Percorreu quadro a quadro, imagem por imagem. Tudo que chegava até sua retina diminuía aos poucos o fardo das pegadas. A confusão interna cedia lugar para inquietações universais, perspectivas diferentes, formas incomuns de enxergar o que ela, até aquele momento, visualizava por outro ângulo. 

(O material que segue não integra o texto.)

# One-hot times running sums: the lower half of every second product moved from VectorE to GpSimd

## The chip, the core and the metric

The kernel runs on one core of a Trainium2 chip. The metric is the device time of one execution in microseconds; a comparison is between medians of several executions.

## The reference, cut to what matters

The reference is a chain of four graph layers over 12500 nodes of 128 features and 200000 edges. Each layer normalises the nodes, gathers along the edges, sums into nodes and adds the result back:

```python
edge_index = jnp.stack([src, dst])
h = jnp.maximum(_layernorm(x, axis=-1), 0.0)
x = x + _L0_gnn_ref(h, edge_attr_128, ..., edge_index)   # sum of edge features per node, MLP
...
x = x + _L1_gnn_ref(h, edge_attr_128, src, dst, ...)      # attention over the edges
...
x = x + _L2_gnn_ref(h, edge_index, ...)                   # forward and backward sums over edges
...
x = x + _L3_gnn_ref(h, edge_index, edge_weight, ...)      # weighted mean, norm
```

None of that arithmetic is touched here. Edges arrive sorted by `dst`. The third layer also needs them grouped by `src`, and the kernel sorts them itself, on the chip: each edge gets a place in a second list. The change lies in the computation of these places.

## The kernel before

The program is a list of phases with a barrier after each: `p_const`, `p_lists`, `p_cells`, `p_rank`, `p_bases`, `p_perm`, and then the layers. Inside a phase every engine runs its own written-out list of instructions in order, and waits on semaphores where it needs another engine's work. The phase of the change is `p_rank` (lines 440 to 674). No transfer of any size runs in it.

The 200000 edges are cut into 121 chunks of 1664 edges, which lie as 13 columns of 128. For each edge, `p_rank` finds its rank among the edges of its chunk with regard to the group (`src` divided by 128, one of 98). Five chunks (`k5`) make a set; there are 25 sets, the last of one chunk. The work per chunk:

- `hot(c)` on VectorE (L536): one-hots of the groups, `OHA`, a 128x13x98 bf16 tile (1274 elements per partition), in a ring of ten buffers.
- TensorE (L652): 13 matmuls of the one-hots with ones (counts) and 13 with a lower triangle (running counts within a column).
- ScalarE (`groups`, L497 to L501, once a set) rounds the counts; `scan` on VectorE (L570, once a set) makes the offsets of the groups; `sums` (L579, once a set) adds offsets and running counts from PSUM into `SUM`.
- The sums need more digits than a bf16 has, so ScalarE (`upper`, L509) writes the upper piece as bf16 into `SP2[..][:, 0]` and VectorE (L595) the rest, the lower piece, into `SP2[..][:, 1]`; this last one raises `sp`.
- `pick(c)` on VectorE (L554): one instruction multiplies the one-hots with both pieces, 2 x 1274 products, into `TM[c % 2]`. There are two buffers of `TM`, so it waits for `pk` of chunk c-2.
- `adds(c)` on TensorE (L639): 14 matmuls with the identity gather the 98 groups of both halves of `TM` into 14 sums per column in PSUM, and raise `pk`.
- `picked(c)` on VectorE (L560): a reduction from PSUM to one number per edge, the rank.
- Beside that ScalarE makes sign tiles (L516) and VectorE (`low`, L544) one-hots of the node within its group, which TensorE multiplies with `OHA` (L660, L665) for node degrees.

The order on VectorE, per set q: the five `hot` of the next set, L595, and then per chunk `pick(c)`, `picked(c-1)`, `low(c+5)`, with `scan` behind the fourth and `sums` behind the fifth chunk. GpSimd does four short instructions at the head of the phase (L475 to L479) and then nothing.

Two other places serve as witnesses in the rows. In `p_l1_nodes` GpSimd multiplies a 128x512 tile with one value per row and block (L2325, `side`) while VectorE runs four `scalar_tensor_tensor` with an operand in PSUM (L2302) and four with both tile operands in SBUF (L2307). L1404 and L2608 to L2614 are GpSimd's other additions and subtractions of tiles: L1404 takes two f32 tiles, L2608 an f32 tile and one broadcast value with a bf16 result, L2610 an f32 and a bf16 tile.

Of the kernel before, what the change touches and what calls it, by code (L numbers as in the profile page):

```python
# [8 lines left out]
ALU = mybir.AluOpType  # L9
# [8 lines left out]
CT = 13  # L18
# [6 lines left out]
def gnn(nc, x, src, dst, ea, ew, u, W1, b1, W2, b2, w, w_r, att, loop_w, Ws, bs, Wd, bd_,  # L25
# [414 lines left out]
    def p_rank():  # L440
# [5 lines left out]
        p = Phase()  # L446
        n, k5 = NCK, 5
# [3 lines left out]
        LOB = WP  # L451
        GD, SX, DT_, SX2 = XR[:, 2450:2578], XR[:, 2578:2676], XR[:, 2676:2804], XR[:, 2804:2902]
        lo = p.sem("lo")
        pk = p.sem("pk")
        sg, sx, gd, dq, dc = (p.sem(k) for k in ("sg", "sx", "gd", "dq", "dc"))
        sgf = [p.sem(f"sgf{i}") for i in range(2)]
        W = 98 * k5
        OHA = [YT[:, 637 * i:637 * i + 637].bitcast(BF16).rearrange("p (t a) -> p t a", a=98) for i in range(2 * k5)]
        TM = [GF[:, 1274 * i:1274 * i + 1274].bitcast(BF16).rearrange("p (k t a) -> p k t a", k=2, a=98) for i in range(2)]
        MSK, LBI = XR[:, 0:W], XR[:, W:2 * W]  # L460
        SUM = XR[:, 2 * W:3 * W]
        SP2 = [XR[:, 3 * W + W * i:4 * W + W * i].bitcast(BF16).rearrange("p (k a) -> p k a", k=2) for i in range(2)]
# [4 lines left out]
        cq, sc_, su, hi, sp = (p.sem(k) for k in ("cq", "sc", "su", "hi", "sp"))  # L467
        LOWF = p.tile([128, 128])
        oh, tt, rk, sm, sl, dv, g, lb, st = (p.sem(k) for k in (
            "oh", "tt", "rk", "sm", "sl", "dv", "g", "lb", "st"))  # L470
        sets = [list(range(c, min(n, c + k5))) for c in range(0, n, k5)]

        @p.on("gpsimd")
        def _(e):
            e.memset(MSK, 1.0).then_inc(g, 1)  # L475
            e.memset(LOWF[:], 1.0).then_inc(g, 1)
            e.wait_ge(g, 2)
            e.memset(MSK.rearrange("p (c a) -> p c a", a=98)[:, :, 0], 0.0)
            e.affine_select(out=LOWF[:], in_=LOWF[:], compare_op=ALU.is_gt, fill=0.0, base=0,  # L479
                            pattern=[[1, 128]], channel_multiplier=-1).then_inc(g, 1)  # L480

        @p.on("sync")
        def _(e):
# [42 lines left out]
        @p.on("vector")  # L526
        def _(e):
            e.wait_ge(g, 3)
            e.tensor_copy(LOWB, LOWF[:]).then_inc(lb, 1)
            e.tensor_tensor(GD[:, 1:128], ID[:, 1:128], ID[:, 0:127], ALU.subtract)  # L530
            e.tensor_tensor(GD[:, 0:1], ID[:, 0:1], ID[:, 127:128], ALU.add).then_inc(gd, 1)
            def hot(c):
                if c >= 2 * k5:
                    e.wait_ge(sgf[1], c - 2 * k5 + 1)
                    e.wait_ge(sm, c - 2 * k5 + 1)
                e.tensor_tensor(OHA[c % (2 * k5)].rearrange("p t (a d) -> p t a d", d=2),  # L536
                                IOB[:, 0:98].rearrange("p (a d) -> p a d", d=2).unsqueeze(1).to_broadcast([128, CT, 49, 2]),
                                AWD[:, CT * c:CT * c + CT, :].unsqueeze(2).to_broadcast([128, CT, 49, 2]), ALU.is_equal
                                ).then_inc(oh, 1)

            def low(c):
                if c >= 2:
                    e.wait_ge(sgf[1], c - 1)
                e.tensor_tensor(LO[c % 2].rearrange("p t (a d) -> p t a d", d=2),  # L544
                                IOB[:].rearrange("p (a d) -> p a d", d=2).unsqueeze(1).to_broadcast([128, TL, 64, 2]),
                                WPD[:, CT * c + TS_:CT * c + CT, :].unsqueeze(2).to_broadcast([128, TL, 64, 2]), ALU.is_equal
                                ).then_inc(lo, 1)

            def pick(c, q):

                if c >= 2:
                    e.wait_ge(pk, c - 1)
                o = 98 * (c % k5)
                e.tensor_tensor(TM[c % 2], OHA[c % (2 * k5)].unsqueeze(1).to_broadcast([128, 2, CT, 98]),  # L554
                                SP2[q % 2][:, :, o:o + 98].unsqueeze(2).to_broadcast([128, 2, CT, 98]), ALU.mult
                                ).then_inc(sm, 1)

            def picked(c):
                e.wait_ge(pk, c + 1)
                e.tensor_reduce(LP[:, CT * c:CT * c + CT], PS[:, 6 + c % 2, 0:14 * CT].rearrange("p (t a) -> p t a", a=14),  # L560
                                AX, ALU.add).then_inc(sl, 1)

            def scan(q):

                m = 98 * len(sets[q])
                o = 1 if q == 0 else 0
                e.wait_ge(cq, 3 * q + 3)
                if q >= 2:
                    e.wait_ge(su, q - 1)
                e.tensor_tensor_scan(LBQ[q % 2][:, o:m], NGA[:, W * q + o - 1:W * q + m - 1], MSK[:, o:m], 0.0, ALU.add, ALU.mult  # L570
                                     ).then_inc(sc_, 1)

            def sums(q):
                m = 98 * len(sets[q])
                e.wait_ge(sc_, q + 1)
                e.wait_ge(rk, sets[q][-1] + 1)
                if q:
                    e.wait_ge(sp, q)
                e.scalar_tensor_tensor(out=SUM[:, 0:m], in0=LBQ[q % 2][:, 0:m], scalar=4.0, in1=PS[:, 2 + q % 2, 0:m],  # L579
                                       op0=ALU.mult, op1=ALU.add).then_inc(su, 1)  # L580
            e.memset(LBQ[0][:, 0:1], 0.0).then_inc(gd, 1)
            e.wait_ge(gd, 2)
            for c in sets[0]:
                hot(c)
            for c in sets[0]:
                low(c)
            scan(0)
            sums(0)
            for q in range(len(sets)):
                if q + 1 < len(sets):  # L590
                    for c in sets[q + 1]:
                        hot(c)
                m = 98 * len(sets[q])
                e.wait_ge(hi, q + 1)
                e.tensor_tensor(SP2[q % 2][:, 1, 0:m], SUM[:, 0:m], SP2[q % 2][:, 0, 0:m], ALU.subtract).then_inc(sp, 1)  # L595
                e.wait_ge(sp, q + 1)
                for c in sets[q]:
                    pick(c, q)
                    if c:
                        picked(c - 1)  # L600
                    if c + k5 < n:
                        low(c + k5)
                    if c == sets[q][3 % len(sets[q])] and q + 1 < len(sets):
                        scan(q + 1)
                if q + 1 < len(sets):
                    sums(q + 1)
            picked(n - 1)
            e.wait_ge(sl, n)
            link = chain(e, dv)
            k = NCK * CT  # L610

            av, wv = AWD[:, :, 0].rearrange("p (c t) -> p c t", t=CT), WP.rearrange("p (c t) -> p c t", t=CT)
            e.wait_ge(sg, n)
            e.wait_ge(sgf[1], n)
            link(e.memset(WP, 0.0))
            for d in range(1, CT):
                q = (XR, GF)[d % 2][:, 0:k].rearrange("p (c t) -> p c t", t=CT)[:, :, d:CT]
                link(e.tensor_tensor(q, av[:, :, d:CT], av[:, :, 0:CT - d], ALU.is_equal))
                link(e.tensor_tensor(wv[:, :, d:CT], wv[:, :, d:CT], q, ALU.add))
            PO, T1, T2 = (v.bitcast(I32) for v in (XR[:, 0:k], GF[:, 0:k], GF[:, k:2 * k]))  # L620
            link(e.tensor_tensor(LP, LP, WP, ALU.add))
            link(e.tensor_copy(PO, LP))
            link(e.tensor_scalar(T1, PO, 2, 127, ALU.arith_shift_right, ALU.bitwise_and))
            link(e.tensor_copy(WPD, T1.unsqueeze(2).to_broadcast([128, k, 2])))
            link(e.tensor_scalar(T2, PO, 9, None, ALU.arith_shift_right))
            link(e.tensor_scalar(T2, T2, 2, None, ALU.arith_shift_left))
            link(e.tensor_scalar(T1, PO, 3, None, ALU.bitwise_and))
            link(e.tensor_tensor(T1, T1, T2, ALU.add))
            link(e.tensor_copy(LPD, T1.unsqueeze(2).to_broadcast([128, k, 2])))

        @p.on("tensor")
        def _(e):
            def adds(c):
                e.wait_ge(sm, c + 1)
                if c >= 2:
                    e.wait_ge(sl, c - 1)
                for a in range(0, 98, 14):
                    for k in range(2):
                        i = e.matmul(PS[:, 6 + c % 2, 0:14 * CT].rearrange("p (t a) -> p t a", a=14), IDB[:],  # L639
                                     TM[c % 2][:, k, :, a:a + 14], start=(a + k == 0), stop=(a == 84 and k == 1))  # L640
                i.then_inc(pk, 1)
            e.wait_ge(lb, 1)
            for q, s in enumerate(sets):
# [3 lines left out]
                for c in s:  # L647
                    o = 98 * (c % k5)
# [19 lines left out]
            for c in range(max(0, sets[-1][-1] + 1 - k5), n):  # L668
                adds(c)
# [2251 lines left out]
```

Conversas e risadas descontraídas com alguém que a acompanhava, hora ou outra interrompia a carga de seriedade dos seus pensamentos. Aquilo mais do que necessário, era essencial para pausar o fluxo da sensação amarga que a atingia como um pêndulo. Ainda que reconhecesse o quanto isso ajudava, ela carregava a culpa de saber que toda a universalidade até agora vista, não obstante pessoal, só a distanciava do momento em que ela, mesmo com dificuldade, deveria alcançar o cerne de sua aflição.  O gosto acrimonioso impregnava seus sentidos em minutos entremeares quando num determinado instante de intervalo seus ouvidos captaram uma frase pronunciada ao longe: 

“Há sempre um copo de mar para um homem navegar”.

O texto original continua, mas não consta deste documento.